Pasaron algunos segundos, y luego Klor concentró nuevamente la atención en su consola.
—
Z’breth
—susurró Keth, que se hallaba de pie en la zona de los asientos de pasajeros; al parecer, todavía estaba ofuscado por la pérdida de los cautivos. Luego se rehízo.
—¡Klor! ¡Su escudo personal! Actívelo, y aumente el diámetro para incluir al prisionero. —Se oyó un pequeño chasquido cuando Keth pulsó un control de su cinturón y activó su propio escudo.
—Cincuenta unidades —dijo Klor con voz queda, como si no le hubiese oído.
G’dath deslizó un dedo al interior del parpadeante globo y cerró un interruptor. El resultado iba a ser un aumento enorme de la energía que desembocaría en una explosión. No requeriría más de treinta segundos.
En un último gesto de desdén, Klor no se volvió, no obedeció la orden de su superior, sino que permaneció sentado mirando fijamente las lecturas de la consola del timón. G’dath comprendía el porqué; en su furia, Keth había maldecido a la familia de Klor y lo había llamado hijo de terrícolas, uno de los peores insultos posibles… y uno que no estaba lejos de la verdad. Por no haber obedecido la orden de matar a Joey, Keth había prometido someter a Klor a consejo de guerra… y arrojar sobre él la máxima desgracia cuando regresaran a casa.

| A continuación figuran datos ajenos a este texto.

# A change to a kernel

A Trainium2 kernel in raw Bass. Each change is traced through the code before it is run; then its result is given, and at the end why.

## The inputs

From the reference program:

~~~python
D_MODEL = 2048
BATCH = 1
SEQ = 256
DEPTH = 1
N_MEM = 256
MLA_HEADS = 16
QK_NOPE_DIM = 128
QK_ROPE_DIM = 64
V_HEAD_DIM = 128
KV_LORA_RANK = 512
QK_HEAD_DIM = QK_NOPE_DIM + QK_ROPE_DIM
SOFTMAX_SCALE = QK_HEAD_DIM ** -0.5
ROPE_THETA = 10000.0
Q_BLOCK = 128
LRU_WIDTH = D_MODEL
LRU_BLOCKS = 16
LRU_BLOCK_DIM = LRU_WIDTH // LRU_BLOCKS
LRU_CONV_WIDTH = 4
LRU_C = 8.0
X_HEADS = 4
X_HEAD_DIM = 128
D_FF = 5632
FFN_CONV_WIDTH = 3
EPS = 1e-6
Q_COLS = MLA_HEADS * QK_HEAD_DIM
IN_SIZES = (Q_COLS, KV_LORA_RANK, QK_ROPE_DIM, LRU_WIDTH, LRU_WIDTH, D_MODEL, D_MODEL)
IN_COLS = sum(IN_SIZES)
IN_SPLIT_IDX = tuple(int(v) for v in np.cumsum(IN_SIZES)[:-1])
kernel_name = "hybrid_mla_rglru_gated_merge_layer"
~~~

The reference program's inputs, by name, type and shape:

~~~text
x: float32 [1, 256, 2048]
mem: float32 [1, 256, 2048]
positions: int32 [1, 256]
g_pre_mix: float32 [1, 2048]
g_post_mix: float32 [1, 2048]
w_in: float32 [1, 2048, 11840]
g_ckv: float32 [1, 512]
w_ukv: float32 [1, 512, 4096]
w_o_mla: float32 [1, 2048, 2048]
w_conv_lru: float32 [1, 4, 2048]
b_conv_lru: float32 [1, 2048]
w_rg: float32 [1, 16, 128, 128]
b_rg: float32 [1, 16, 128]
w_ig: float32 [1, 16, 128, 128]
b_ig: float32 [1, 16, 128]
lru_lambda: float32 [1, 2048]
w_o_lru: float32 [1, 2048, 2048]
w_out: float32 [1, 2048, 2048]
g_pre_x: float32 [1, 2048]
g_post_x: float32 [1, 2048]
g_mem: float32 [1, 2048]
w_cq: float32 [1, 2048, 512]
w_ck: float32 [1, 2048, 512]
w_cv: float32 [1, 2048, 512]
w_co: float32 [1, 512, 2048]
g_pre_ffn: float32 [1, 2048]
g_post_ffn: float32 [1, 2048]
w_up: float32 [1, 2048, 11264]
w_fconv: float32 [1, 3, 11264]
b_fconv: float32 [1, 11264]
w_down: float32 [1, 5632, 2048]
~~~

G’dath se alegraba de que un espíritu noble como el de Klor fuera a ahorrarse semejante deshonor.
—¡Klor! —aulló Keth. Cuando vio que Klor no obedecía por segunda vez, el comandante avanzó a grandes zancadas hacia la consola y desactivó su escudo, que se disolvió con un pequeño chasquido.
Repentinamente mareado, G’dath cerró los ojos. La sangre que había perdido a causa de la herida, pensó… pero luego oyó un zumbido, y se dio cuenta de que la sensación de estar desorientado era una que había experimentado muy pocas veces en su vida, la más reciente durante el fin de semana anterior: la desmaterialización.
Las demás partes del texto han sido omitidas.